Los hombres asintieron con un gesto de la cabeza, pero sólo Matias,
el Grande
, parecía realmente motivado y empeñado en llevar a cabo el golpe de mano. Afonso lo intuyó y lo encaró, midiendo su corpachón enorme y su actitud resuelta.
—¿Usted quién es?
—216.
—El nombre, hombre.
—Matias Silva, mi capitán.
—Pues bien, Matias —le dijo—, usted parece tener fuerza suficiente para llevar la ametralladora por las trincheras. Recargue inmediatamente la «Luisa» y, cuando yo le diga, avance conmigo disparando ráfagas sobre los boches, ¿está claro?
—Muy bien, mi capitán.
—El resto del personal que prepare las bayonetas.
—¿Yo también, mi capitán? —preguntó Baltazar,
el Viejo
, con la mano sobre la oreja envuelta en una venda.
—Claro —repuso prontamente el capitán—. No quiero mariconerías aquí, en el 8. Que yo sepa, un arañazo en la oreja no le impide a nadie combatir.
Matias colocó un nuevo disco de balas en la Lewis, levantó la ametralladora y la apoyó verticalmente en la pared de la trinchera para que después le resultara más fácil cogerla y salir a tiros. Los otros hombres, incluido Baltazar, encajaron las bayonetas debajo del cañón de las Lee-Enfield.
Afonso volvió al periscopio y se quedó observando Tilleloy Sur. De repente, en medio del fragor de la artillería, comenzaron a alzarse nubes de humo y barro en torno al tronco donde estaba la ametralladora alemana emboscada y, acto seguido, las Vickers portuguesas abrieron fuego sobre la posición enemiga. Joaquim había comunicado bien las instrucciones de Afonso.
—Ya están neutralizando la ametralladora —dijo Afonso sin apartar los ojos del periscopio. Después de un breve instante, dejó el instrumento en el suelo y se volvió hacia los hombres—. Vamos.
Matias,
el Grande
, agarró la pesada Lewis, sus músculos macizos se tensaron por el esfuerzo, respiró hondo y se lanzó corriendo por la trinchera, sujetando el arma en ristre con sus enormes brazos, mientras Afonso avanzaba junto a él con la pistola en una mano y una Mills en la otra.
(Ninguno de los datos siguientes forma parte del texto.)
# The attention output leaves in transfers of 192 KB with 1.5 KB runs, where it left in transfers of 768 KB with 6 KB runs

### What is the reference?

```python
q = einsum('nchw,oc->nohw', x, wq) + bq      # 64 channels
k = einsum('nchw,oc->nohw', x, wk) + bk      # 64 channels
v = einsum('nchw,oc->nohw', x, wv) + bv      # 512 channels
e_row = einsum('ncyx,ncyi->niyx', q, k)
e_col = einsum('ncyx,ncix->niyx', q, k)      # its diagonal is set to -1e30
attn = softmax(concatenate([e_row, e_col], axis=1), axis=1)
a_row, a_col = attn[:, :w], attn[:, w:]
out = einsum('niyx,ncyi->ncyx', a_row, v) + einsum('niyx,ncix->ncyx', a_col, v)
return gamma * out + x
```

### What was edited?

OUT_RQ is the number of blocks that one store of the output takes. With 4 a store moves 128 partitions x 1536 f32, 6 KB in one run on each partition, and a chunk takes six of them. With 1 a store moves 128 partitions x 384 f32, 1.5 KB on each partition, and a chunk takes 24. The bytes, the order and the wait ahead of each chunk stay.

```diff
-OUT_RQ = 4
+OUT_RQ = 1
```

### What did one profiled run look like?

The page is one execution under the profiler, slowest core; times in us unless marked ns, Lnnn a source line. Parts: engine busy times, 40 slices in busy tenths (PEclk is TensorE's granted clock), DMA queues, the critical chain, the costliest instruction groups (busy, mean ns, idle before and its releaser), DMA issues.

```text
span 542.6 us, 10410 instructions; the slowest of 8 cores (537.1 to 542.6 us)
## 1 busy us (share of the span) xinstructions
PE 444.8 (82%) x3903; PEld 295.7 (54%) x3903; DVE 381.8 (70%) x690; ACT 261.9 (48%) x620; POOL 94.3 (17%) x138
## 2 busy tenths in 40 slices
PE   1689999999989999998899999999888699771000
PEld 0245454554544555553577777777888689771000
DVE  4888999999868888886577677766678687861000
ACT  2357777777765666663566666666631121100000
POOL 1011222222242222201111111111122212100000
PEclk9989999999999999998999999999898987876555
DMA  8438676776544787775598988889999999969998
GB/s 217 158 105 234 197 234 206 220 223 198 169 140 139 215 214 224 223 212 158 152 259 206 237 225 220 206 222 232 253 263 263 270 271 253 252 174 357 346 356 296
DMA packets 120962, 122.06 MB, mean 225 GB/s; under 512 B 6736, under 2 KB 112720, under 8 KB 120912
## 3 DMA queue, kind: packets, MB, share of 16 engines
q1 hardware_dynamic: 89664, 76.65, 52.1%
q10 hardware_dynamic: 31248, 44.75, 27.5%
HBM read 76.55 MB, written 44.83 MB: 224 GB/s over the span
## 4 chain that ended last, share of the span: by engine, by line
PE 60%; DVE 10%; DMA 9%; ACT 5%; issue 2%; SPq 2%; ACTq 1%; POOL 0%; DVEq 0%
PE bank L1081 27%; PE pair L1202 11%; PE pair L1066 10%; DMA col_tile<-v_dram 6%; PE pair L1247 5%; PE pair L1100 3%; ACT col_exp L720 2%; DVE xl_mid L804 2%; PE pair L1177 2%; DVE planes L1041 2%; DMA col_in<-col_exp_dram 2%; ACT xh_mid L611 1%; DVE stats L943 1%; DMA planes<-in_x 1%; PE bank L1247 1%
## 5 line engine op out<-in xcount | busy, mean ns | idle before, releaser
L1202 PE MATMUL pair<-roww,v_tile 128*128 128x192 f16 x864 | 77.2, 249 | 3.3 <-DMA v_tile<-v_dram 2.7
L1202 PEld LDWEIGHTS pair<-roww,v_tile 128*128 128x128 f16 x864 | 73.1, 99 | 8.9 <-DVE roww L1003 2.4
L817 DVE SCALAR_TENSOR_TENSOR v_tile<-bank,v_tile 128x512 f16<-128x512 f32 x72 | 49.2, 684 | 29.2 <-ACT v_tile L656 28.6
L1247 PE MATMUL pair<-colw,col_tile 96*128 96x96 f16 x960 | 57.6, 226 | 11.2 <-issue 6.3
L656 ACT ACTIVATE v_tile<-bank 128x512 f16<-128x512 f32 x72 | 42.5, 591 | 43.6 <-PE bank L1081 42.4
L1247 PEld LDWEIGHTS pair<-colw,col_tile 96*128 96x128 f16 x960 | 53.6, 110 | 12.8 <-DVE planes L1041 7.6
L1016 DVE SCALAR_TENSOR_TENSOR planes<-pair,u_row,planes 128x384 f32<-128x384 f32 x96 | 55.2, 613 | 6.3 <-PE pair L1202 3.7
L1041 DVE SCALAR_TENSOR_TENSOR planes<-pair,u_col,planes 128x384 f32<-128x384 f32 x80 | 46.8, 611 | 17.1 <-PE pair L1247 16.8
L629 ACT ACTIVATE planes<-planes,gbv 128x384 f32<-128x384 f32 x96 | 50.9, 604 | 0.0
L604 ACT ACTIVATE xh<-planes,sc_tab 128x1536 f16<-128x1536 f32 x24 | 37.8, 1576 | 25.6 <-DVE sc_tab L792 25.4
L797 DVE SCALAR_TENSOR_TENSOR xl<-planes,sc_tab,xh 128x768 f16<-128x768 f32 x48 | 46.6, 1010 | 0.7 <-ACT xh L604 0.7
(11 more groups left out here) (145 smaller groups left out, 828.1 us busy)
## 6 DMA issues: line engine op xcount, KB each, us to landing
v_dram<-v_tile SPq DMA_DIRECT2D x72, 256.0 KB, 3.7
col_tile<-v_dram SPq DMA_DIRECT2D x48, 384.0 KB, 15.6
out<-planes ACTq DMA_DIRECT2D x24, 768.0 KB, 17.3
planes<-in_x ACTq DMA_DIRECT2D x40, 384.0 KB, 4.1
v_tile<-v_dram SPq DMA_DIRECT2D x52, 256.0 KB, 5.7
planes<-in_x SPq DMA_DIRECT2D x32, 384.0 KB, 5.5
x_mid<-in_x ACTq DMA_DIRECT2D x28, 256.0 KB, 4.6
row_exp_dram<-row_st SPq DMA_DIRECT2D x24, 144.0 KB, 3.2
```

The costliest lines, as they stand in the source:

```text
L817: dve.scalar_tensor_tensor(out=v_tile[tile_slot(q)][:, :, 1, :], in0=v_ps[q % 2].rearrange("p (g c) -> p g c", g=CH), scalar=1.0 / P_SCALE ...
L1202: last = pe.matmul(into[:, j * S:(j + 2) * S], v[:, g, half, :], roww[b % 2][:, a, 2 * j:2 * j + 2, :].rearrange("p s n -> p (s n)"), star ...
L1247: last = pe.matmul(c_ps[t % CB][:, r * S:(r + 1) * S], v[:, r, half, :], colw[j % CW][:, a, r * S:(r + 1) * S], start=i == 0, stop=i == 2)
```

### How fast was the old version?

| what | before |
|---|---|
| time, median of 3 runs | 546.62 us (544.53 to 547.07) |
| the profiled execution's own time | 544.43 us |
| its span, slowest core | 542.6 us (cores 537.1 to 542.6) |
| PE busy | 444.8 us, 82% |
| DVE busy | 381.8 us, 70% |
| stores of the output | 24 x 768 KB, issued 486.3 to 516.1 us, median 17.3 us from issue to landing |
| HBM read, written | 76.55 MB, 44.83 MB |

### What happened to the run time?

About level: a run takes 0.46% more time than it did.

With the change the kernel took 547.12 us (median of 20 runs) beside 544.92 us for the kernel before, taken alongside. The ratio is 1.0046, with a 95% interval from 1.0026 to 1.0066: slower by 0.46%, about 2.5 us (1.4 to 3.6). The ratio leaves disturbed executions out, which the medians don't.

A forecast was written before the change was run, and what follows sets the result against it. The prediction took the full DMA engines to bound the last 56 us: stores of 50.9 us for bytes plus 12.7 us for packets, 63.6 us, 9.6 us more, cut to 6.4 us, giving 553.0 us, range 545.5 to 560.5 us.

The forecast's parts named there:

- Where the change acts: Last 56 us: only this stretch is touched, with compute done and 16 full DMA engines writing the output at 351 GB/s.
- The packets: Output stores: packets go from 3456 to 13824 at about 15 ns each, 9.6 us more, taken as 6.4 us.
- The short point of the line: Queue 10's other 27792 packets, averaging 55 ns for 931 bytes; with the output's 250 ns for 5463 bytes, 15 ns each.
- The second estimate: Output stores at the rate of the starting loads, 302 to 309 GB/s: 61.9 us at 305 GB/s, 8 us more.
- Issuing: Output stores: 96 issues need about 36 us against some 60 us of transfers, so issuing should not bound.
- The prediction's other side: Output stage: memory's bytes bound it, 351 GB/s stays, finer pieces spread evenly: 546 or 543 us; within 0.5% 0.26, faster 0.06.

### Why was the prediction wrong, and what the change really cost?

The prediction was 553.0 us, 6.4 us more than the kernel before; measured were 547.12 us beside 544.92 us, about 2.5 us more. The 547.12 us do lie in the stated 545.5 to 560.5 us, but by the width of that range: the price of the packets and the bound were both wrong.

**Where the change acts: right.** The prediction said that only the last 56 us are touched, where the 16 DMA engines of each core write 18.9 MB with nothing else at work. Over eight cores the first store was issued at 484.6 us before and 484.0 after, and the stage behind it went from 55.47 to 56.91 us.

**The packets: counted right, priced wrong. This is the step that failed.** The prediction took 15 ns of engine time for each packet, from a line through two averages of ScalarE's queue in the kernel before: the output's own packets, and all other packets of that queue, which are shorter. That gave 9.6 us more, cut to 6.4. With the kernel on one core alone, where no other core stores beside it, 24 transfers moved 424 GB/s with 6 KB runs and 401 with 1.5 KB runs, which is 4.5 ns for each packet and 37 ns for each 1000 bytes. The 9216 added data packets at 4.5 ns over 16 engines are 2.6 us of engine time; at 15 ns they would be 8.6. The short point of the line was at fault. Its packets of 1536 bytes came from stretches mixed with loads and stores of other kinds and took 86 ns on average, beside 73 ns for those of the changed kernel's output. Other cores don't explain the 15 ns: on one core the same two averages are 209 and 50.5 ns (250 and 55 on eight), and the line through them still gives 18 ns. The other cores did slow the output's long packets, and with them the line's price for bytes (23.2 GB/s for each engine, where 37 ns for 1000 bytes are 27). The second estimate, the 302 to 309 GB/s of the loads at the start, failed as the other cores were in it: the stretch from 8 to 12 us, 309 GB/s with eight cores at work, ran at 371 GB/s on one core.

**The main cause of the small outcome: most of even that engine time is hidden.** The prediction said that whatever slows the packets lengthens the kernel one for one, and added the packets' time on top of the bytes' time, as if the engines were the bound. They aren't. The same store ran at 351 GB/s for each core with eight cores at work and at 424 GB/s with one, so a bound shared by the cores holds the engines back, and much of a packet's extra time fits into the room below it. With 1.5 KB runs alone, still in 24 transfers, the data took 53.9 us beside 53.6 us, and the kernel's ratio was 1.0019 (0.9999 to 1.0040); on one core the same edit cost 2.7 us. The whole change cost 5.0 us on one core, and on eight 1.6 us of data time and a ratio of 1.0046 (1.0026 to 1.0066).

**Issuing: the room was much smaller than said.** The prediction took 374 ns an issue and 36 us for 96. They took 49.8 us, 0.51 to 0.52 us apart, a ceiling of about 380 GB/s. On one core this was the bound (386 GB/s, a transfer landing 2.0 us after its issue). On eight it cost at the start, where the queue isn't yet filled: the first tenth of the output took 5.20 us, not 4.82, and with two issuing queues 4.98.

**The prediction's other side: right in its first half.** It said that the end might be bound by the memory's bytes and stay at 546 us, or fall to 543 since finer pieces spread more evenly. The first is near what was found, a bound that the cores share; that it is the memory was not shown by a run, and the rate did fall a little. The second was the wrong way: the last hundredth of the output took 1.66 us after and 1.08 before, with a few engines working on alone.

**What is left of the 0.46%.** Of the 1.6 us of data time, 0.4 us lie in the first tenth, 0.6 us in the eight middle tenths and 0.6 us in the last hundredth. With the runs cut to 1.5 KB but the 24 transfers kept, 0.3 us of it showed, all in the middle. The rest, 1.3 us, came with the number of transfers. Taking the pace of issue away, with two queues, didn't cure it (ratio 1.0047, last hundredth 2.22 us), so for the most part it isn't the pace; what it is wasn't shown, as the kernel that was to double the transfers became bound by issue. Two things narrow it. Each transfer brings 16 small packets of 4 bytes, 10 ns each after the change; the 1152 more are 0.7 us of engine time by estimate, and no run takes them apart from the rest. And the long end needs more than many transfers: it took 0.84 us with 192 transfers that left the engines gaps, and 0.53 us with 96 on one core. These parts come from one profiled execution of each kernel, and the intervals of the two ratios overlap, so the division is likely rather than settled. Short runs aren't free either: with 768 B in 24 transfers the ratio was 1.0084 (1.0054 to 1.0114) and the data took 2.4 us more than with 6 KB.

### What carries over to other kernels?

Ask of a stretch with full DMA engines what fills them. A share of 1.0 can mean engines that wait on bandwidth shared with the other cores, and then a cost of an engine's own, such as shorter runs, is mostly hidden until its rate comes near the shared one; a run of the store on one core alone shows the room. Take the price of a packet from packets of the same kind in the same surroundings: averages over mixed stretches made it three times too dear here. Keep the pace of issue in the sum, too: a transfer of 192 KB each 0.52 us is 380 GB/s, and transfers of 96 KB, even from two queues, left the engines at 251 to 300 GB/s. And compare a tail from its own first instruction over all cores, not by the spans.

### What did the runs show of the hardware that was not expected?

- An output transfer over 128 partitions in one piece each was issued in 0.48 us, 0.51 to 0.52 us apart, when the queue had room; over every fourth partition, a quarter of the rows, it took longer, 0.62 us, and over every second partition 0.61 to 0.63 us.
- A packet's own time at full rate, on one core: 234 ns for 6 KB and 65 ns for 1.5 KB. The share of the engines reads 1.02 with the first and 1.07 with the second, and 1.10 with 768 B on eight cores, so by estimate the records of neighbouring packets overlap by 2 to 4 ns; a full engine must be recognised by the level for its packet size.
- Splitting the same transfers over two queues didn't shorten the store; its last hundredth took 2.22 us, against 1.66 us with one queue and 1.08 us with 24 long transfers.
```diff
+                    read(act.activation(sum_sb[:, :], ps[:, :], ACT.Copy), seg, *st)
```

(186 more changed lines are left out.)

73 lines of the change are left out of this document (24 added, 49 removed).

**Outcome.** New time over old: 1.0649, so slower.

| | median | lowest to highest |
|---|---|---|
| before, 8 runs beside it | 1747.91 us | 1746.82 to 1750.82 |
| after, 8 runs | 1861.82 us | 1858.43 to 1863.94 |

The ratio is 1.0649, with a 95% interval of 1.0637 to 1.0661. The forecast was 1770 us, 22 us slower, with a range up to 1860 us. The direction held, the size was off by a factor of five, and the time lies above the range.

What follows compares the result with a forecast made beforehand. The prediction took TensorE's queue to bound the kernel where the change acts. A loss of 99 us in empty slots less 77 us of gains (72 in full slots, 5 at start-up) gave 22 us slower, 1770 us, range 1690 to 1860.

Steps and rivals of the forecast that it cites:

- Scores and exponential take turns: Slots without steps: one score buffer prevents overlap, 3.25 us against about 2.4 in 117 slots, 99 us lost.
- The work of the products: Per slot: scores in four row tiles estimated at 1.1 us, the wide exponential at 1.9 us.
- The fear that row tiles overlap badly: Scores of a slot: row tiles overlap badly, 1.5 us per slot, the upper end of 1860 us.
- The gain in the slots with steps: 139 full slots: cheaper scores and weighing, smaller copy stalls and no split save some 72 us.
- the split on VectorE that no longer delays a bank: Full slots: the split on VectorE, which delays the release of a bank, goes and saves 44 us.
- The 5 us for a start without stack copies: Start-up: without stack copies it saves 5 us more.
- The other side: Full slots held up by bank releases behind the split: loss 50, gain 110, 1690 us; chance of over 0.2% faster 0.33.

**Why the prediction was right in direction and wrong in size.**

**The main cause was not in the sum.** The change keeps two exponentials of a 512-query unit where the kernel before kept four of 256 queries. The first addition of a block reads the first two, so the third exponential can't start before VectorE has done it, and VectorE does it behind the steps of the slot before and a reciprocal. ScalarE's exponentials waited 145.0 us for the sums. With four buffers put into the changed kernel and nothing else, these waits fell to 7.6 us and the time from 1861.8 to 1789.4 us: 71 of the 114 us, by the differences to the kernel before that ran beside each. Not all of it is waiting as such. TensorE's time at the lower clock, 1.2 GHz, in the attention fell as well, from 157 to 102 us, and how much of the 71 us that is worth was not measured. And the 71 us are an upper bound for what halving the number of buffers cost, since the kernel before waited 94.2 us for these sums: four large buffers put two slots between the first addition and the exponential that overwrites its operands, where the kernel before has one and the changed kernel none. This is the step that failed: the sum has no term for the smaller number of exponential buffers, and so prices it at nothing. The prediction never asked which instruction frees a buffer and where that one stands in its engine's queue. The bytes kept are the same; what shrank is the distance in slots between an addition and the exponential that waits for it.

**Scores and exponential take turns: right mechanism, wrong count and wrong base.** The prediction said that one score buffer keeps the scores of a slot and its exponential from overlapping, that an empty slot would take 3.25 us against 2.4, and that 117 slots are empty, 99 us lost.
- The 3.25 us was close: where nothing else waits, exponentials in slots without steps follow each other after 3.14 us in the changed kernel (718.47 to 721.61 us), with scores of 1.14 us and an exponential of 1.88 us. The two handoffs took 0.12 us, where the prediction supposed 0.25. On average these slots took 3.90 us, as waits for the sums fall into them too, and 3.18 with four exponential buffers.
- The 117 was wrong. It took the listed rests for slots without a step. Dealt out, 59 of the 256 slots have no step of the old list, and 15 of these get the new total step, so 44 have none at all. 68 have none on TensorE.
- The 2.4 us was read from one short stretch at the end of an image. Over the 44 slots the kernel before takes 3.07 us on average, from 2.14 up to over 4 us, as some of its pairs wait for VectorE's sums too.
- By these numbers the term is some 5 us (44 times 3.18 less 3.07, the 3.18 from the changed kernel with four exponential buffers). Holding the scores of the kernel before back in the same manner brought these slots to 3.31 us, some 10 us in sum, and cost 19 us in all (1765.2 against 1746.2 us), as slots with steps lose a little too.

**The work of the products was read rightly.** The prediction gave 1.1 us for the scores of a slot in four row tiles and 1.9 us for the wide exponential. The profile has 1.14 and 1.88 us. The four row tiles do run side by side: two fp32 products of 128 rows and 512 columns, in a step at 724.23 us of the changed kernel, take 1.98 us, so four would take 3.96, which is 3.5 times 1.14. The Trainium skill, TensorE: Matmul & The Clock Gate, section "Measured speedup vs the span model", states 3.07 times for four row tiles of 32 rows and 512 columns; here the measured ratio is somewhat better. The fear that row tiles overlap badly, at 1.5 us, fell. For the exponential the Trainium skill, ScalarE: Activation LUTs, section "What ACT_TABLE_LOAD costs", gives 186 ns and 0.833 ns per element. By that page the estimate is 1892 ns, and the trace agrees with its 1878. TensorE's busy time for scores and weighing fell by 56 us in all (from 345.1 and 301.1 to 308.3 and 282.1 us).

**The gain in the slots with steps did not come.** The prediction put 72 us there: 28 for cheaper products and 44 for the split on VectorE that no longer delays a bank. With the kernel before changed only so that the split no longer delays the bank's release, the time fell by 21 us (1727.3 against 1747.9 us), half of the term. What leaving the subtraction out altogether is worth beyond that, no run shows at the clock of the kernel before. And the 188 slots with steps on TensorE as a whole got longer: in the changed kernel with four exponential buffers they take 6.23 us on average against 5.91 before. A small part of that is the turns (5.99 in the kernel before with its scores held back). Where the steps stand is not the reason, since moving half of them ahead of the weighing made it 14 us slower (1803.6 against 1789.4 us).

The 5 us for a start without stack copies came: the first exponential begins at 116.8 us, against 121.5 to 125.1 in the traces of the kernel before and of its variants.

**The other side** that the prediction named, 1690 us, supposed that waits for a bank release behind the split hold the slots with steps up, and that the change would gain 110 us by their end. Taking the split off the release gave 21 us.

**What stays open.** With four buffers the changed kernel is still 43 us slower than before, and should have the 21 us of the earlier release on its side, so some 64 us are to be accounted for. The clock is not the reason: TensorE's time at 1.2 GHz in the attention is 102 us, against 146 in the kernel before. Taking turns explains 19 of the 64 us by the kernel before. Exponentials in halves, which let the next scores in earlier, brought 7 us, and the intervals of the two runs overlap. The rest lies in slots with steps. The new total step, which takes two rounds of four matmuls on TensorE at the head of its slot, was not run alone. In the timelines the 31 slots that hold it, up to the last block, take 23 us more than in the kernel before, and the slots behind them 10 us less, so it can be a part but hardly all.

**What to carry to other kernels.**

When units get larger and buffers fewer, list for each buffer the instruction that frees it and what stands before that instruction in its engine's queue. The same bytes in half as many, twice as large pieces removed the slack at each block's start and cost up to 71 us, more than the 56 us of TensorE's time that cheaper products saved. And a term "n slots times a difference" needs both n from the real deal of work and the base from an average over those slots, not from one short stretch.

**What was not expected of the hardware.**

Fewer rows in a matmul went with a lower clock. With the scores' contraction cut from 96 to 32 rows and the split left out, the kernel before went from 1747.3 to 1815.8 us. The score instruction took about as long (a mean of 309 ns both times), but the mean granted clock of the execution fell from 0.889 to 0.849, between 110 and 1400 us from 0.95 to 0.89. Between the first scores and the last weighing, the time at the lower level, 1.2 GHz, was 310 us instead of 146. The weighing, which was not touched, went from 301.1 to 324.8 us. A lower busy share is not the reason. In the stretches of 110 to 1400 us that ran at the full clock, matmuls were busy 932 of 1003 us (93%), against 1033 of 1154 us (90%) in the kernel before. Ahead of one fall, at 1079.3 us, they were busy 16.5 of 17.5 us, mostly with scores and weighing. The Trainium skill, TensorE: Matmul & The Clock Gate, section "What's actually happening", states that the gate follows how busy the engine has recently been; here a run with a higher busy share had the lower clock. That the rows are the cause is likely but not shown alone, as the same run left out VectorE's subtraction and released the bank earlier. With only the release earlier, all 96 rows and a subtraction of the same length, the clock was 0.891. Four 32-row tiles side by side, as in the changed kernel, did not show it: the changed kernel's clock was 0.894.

Llegaron a la línea del frente e inspeccionaron los dos lados, a derecha y a izquierda, y no vieron a nadie.
—Limpia —dijo Matias.
—Usted ahí —indicó Afonso, señalando a Baltazar—. Quédese vigilando el ala derecha para que no nos sorprendan por detrás.
Baltazar,
el Viejo
, se apostó como centinela a la derecha y los ocho hombres restantes giraron por la izquierda en dirección a Tilleloy Sur, mientras Matias seguía con la Lewis apuntada hacia delante zigzagueando por la línea.
Un bulto surgió del humo en la trinchera y el portugués no vaciló, sólo podía ser un alemán, abrió fuego con la ametralladora y derribó al bulto, los hombres del CEP siguieron más allá del cuerpo del enemigo caído en el suelo, y Matias volvió a disparar con la Lewis contra la espesa cortina de humo, donde apareció un segundo alemán que levantó las manos en señal de rendición gritando «
Kamerad
». Matias no lo dejó seguir con una nueva ráfaga, silbaban proyectiles por todas partes. En plena confusión, los alemanes pensaron que era un contraataque de gran envergadura, habían perdido momentos antes la ametralladora y oían ahora a soldados portugueses acercándose desde la posición donde se encontraban, así que saltaron todos por el parapeto, desafiaron temerariamente las granadas del CEP que alzaban penachos de humo y hierro en la Tierra de Nadie y se sumergieron entre las nubes de guerra que se cernían entre las líneas enemigas.